* Task description:
In the data below, the answer is the run of lines from the line containing "return jax.nn.silu(x)" through the line containing "return jax.ops.segment_sum(src, seg, n)", both included; print it exactly and nothing else.

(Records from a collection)
▼

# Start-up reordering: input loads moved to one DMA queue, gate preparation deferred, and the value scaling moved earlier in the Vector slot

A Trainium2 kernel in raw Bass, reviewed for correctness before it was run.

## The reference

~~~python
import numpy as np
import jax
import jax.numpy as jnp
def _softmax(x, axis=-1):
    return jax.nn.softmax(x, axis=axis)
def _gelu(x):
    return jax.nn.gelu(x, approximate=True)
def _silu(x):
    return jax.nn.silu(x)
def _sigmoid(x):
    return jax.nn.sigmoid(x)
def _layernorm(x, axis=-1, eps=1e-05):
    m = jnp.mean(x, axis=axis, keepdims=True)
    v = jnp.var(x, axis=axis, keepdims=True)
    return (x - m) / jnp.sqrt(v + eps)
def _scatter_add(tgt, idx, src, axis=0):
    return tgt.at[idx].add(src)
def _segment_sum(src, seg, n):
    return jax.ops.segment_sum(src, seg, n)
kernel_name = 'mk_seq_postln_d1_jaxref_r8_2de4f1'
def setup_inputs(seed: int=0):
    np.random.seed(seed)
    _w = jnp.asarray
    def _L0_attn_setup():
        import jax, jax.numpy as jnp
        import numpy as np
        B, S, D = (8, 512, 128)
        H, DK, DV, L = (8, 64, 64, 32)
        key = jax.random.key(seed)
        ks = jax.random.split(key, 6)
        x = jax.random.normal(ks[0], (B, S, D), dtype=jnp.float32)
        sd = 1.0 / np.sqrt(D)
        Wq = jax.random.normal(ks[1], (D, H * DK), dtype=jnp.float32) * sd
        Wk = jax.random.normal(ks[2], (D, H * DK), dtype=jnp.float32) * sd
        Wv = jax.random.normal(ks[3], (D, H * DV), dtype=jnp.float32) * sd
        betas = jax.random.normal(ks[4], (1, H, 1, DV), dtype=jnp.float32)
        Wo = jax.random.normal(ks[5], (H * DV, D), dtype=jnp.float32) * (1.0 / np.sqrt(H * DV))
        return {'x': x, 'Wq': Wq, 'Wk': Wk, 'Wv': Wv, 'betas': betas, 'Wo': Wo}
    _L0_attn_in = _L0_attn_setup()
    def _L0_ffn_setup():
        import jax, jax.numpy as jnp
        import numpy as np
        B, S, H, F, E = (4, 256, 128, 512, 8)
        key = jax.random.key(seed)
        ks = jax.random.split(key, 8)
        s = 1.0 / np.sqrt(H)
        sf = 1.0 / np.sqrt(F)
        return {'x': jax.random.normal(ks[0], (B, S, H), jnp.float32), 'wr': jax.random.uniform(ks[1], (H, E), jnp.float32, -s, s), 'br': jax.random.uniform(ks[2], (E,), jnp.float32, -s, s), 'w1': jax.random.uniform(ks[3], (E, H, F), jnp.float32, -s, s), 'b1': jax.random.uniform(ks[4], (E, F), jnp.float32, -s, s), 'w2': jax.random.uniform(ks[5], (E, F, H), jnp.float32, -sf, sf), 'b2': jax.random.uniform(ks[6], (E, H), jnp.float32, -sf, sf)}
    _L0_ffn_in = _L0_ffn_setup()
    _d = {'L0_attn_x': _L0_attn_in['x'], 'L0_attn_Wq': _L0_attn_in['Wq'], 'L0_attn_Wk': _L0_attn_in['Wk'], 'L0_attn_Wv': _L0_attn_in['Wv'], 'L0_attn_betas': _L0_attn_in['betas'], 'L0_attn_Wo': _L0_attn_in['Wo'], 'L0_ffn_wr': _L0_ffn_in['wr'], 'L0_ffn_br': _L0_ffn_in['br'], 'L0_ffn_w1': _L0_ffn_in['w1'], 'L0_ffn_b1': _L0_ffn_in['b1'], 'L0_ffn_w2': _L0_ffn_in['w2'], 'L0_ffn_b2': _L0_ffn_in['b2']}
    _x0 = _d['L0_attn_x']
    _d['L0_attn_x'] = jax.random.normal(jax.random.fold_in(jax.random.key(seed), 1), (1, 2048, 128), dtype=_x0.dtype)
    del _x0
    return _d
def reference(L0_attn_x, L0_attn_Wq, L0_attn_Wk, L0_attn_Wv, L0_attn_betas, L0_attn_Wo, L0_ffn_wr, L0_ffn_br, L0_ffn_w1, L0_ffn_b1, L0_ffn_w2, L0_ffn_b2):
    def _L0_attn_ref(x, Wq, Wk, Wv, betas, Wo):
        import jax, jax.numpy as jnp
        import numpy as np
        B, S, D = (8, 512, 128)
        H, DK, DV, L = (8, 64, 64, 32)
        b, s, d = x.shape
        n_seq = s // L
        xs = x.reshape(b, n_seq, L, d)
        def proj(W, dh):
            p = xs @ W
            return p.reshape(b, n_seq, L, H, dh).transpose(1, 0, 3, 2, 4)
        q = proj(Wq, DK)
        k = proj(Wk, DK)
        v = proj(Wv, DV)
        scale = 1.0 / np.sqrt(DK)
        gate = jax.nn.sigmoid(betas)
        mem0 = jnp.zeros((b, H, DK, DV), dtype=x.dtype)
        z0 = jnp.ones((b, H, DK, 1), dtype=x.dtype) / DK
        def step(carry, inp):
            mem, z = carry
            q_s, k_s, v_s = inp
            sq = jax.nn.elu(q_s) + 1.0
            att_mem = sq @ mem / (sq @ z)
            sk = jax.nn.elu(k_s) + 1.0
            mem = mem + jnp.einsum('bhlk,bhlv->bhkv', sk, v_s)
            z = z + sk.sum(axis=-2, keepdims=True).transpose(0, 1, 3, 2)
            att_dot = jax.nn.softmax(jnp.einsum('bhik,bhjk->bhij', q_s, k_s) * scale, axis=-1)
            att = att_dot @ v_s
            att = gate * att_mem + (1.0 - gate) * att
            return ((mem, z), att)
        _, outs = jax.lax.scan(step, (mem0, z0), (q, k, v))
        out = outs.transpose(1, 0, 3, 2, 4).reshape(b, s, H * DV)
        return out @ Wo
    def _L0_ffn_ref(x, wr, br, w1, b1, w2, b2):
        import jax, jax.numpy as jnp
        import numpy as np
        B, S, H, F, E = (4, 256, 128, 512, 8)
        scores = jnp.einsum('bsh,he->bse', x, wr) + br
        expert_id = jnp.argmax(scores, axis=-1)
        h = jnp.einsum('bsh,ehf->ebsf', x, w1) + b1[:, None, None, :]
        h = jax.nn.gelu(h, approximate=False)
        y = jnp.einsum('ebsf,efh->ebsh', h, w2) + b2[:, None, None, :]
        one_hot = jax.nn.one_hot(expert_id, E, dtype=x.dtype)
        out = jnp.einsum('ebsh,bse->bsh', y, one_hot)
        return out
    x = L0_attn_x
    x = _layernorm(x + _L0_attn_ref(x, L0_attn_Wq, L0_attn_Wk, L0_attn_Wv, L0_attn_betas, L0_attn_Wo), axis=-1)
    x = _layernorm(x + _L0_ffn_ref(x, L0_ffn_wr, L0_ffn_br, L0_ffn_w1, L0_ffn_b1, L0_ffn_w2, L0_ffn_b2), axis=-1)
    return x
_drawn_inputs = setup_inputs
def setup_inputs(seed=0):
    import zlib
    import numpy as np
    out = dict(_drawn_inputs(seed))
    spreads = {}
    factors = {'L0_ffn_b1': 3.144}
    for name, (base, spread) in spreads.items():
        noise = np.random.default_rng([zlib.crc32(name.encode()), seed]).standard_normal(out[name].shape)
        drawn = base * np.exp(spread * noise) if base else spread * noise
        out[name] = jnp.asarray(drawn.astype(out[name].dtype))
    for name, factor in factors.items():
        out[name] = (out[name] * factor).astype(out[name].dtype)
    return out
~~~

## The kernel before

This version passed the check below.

▲
▼

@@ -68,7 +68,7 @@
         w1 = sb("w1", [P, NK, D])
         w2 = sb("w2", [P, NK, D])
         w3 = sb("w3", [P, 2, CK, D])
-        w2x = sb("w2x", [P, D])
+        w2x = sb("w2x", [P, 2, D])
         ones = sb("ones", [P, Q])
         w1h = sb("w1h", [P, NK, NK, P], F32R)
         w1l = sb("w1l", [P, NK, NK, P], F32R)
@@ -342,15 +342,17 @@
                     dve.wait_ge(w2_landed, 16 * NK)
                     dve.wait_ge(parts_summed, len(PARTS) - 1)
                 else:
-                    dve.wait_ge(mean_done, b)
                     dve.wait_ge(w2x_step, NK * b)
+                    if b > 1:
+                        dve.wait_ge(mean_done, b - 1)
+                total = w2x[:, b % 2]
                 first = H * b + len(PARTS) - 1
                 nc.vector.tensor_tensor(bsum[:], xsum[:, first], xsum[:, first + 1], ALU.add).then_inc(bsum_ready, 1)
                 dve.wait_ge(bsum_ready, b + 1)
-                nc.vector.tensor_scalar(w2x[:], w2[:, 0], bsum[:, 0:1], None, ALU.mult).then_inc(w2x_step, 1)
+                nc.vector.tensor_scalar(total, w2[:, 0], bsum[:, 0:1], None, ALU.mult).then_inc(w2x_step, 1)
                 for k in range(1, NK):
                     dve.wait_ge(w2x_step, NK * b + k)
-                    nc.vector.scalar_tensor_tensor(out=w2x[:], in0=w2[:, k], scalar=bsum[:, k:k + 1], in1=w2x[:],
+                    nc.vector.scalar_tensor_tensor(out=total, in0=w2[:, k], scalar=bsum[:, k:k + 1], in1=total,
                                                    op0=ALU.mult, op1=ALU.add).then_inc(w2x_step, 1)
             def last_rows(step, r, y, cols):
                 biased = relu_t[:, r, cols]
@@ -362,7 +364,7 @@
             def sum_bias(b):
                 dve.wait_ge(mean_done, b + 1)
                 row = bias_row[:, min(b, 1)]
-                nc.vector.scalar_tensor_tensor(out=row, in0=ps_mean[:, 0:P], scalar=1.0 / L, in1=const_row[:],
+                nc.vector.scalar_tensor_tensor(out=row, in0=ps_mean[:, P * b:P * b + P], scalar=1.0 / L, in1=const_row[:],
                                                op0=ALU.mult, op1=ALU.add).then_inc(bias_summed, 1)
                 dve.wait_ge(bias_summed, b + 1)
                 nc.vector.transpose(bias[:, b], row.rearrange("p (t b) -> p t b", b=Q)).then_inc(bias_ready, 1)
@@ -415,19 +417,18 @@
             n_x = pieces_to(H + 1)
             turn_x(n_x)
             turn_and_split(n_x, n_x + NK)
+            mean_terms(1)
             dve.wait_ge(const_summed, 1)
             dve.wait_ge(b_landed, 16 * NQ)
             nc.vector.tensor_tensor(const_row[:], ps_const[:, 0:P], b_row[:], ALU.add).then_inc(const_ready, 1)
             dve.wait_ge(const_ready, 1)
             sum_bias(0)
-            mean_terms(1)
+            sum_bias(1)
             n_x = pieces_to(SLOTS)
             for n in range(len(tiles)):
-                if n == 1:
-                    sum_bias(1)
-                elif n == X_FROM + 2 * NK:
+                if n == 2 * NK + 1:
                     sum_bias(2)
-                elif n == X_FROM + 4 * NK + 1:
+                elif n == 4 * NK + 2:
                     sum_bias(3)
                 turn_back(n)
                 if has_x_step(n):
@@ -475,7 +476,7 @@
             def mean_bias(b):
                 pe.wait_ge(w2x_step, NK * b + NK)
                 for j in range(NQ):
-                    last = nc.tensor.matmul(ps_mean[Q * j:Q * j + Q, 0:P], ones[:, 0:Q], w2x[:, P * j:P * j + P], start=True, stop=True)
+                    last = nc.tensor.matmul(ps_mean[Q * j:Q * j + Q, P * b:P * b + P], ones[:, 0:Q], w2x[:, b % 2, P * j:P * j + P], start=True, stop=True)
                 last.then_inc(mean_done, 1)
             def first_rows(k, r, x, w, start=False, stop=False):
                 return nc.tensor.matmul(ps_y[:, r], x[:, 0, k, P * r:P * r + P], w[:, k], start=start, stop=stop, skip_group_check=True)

▲

* Answer section:
    return jax.nn.silu(x)
def _sigmoid(x):
    return jax.nn.sigmoid(x)
def _layernorm(x, axis=-1, eps=1e-05):
    m = jnp.mean(x, axis=axis, keepdims=True)
    v = jnp.var(x, axis=axis, keepdims=True)
    return (x - m) / jnp.sqrt(v + eps)
def _scatter_add(tgt, idx, src, axis=0):
    return tgt.at[idx].add(src)
def _segment_sum(src, seg, n):
    return jax.ops.segment_sum(src, seg, n)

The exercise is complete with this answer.